I don’t really remember the viewing or the funeral. I remember meeting people from my Mom’s work, I had friend I hadn’t seen in many years show up. But the memories are cloudy, like looking through a foggy window.

The months following we more of a xanax haze, grief counseling, anger and sleeping. Oh the anger. It was consuming. I was so angry at him for not taking better care of himself, angry that he let himself die. I know that doesn’t make sense, but that’s what I felt. I was angry that they took him and not me. It should have been me…

I don’t remember how long after he died, but I had a dream, a very vivid dream about my Dad.

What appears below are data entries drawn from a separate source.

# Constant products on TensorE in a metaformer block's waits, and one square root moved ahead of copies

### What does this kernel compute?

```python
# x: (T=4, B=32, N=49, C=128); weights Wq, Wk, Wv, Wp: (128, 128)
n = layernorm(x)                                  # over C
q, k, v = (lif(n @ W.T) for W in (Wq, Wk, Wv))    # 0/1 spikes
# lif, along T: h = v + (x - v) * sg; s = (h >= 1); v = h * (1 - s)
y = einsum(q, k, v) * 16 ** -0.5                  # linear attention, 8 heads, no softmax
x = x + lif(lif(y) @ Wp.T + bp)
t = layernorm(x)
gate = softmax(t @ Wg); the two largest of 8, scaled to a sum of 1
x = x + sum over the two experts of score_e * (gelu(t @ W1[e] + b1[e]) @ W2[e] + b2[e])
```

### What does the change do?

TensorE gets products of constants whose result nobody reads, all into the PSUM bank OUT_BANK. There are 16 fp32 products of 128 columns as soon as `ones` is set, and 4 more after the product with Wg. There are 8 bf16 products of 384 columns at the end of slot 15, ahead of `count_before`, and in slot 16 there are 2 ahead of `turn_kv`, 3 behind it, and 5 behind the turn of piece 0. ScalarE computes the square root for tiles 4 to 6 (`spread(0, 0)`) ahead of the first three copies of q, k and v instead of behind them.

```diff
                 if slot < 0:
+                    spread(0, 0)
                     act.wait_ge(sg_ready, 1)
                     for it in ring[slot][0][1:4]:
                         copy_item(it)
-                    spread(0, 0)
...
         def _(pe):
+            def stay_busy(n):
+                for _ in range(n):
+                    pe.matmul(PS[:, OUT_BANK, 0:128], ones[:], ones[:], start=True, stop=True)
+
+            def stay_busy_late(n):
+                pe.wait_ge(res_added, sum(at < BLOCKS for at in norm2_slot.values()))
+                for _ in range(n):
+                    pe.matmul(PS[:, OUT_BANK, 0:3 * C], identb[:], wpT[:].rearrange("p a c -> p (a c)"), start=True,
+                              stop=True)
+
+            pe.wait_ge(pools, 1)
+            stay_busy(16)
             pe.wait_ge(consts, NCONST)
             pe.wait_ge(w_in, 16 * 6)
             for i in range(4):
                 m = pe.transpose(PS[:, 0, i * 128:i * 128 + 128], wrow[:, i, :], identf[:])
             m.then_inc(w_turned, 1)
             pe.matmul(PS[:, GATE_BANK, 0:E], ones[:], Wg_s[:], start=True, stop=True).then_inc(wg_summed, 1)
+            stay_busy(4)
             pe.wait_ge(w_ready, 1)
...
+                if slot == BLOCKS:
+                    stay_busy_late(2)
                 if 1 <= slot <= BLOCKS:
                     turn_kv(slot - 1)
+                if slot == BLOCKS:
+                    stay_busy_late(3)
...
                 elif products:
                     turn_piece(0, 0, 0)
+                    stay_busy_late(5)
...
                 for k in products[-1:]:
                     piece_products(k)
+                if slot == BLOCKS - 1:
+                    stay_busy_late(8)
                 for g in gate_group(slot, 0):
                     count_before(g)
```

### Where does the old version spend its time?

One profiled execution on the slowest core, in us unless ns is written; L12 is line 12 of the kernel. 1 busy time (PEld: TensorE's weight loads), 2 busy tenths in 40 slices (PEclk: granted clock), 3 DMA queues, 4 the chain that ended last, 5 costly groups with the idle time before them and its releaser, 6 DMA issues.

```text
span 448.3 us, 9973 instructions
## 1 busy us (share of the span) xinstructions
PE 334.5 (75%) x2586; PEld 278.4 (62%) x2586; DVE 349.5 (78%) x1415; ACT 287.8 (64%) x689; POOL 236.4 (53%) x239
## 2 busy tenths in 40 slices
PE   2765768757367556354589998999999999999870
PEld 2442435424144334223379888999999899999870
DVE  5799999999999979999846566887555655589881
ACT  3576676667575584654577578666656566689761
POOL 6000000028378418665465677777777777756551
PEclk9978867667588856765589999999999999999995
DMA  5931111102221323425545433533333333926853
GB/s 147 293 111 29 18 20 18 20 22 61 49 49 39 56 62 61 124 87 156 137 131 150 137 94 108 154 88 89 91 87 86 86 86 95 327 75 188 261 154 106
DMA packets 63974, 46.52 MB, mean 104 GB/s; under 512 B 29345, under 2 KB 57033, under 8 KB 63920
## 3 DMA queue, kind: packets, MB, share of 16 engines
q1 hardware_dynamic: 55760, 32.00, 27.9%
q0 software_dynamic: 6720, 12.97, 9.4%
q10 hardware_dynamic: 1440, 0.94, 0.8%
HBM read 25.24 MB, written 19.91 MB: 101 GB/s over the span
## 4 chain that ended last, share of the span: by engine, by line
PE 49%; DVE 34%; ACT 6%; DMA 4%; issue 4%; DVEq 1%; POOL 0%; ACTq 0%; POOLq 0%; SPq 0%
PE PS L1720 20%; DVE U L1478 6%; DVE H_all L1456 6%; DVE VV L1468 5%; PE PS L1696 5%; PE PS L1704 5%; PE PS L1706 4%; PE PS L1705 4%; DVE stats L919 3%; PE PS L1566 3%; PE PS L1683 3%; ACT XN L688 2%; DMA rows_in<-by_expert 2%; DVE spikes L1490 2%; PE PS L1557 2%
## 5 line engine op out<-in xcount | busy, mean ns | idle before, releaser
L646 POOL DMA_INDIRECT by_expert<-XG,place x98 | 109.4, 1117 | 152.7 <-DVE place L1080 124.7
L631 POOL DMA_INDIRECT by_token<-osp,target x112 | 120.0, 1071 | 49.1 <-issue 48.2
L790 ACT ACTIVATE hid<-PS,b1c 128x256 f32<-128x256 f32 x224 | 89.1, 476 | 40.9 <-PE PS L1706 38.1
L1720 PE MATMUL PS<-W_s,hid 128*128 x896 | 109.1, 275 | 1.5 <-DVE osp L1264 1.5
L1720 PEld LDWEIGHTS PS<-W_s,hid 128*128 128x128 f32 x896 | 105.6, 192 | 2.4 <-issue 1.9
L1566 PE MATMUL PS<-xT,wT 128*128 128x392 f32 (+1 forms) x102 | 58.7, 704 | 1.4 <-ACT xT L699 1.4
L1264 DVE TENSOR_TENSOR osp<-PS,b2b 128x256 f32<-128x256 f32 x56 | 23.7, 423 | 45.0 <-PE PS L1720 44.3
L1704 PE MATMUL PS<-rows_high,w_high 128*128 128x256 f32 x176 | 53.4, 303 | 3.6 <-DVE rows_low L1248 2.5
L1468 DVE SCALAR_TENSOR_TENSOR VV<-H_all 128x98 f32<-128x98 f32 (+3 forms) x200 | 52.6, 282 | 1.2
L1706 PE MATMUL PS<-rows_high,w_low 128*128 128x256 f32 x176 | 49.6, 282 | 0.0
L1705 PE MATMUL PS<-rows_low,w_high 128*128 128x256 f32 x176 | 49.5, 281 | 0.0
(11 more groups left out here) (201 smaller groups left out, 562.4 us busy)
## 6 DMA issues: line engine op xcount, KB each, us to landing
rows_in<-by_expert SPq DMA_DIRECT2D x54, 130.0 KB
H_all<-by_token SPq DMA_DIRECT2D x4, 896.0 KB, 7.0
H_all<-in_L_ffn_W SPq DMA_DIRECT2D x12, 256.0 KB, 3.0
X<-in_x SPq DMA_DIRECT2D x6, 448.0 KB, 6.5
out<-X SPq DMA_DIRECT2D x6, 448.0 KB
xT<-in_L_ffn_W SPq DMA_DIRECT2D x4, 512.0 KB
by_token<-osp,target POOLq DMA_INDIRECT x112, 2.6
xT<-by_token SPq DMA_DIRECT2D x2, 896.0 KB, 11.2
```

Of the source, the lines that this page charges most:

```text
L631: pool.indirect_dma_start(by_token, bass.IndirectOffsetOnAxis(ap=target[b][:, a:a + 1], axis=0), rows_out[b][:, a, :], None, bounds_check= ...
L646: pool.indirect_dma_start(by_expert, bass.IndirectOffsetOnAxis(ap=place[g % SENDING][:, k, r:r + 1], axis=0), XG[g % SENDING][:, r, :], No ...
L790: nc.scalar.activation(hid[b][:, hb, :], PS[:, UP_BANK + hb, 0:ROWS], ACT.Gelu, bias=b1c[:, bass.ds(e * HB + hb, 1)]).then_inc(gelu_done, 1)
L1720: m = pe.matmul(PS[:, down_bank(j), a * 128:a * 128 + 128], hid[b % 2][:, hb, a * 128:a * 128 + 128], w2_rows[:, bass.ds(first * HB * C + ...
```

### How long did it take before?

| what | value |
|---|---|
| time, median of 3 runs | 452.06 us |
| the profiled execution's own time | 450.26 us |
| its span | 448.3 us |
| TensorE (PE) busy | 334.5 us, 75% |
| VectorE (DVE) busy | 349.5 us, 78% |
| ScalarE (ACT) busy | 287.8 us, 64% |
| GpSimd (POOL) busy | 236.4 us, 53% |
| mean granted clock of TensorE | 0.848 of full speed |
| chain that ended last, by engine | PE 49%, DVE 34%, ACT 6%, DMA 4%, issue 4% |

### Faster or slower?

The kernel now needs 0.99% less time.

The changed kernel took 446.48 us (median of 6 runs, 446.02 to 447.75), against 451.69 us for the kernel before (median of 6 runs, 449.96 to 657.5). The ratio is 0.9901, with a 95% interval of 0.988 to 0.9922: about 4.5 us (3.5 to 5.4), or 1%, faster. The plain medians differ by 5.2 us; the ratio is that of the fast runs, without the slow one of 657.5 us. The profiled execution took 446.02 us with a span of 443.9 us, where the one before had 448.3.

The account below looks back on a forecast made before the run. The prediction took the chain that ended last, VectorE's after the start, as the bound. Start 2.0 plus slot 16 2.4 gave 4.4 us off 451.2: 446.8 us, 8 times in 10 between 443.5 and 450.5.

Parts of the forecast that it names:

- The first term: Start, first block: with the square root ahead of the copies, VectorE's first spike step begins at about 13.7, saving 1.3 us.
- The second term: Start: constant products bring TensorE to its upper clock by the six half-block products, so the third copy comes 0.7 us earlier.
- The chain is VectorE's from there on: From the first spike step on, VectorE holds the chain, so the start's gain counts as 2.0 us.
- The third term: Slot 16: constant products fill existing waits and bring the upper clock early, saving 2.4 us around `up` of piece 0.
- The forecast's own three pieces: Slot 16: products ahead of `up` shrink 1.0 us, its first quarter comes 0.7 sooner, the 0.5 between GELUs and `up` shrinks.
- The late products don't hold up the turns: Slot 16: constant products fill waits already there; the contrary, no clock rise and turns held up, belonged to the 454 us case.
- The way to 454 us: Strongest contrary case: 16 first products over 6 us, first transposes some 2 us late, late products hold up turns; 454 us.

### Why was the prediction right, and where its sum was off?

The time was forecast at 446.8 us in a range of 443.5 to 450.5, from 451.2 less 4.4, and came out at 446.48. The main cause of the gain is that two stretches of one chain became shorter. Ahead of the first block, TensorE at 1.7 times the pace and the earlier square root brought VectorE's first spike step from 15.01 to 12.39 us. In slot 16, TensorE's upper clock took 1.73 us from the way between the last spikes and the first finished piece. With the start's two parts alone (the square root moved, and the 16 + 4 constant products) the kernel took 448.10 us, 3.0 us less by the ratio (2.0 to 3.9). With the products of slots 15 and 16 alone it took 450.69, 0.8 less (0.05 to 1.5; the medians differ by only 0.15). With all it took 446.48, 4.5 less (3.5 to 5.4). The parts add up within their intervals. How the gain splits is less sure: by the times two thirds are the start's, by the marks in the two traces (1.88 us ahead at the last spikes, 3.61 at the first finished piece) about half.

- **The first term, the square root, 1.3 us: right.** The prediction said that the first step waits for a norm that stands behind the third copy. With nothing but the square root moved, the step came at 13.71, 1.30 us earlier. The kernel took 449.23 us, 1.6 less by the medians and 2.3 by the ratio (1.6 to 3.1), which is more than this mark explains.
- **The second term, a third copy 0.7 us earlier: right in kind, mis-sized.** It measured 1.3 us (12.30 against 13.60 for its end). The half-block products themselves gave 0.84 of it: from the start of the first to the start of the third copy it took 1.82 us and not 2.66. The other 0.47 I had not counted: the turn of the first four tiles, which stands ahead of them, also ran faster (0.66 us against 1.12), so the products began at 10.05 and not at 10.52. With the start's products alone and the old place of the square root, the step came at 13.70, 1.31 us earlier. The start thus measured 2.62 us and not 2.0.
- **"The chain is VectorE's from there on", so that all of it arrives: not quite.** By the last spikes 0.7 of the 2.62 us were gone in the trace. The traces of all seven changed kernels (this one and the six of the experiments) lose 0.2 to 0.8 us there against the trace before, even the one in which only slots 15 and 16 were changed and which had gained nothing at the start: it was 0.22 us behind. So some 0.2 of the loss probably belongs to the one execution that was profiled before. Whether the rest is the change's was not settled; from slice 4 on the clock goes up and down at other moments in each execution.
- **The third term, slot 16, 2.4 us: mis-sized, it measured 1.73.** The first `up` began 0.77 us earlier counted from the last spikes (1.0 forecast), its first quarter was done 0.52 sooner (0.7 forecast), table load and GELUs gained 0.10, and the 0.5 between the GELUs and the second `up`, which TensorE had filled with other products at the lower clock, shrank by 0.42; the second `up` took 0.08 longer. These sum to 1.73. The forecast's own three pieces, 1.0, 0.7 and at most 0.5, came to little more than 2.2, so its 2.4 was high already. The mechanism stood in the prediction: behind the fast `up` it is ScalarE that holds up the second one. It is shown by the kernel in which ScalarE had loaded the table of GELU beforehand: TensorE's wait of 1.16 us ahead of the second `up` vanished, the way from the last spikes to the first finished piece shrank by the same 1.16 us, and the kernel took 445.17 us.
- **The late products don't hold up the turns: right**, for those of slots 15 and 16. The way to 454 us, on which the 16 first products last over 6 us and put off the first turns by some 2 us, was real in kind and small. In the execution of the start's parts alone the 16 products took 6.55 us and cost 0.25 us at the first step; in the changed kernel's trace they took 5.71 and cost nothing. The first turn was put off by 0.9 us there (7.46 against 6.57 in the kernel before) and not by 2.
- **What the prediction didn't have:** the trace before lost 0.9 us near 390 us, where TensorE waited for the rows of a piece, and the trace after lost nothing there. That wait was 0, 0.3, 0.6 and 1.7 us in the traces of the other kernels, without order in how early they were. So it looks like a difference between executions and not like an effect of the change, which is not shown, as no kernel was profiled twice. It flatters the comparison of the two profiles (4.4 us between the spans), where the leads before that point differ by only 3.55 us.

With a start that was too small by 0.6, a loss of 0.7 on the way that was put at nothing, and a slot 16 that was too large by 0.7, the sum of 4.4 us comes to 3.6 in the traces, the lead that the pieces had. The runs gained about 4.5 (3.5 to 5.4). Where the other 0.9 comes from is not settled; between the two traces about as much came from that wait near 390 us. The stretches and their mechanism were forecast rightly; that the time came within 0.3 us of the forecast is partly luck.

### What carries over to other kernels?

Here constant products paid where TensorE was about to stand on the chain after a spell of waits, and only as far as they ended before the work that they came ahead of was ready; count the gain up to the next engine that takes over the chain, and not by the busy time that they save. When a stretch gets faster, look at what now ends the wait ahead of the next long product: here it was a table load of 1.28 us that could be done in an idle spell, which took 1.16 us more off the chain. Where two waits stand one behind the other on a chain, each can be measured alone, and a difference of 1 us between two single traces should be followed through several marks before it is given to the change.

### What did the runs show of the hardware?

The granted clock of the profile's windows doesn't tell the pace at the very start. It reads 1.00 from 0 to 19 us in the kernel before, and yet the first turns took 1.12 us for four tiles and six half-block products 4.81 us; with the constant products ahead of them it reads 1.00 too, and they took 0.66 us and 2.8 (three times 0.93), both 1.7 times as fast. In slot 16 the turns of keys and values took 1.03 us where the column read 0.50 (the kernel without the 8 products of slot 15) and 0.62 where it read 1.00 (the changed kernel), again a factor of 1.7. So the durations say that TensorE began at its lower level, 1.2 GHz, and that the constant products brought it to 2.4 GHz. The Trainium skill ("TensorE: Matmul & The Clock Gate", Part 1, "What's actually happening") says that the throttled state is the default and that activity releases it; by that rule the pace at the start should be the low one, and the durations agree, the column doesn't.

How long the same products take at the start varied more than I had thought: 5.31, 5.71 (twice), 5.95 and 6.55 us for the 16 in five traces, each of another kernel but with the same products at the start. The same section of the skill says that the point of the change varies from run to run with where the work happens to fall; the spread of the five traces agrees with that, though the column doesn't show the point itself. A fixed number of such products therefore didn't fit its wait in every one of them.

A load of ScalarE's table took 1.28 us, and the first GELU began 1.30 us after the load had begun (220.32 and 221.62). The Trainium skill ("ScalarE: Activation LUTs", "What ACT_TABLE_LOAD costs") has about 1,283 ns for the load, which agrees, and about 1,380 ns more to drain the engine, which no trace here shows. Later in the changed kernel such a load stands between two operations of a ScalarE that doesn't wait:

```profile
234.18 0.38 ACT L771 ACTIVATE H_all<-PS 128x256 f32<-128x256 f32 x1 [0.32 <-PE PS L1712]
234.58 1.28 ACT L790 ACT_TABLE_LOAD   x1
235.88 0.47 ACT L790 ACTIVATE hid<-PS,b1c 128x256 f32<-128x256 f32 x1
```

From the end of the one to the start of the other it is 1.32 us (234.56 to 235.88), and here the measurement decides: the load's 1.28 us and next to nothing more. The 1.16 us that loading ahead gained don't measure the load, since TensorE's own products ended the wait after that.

There was a family gathering. He was there, wearing a Hawaiian shirt, shorts and sandals. He was happy. And I was the only person who could see him. He took my hand. He told me he was okay. I could feel his hands. Warm and strong. It was real. SO real. I kept telling everyone he was there and that he was okay, but no one else could see him… I grabbed my Aunt’s hand and said look, here he is and she could finally see him. I woke up calling out for him, crying, and my hand was so warm…

I dreamt of him a lot. To the point where it became unbearable instead of comforting. I had to ask him to stop. And he did. And for a while it was okay. But then I started to miss him and wanted him to come back. But it took a long time before he did.

It’s been 5 years since he left us. I still cry. I still get angry. I run the gamut of the five stages of grief to this day. I haven’t gotten passed it yet. I don’t know that I ever will.

I talk about him to my nephews, who were born a year and a half after he died. I show them pictures, things that belonged to him. I want him to be a part of their lives. I think about how much he would adore them and spoil them. O is so much like my dad, down to the nailbitten chubby fingers and looks on his face. He looks like him in his older years while E looks like him when he was a kid. If he hadn’t died, those boys would have given him everything to live for.

I think about him every day. I talk to him. I yell at him. I beg him.

I miss him.

I love you Dad.  You are my hero and I am sorry I never told you that.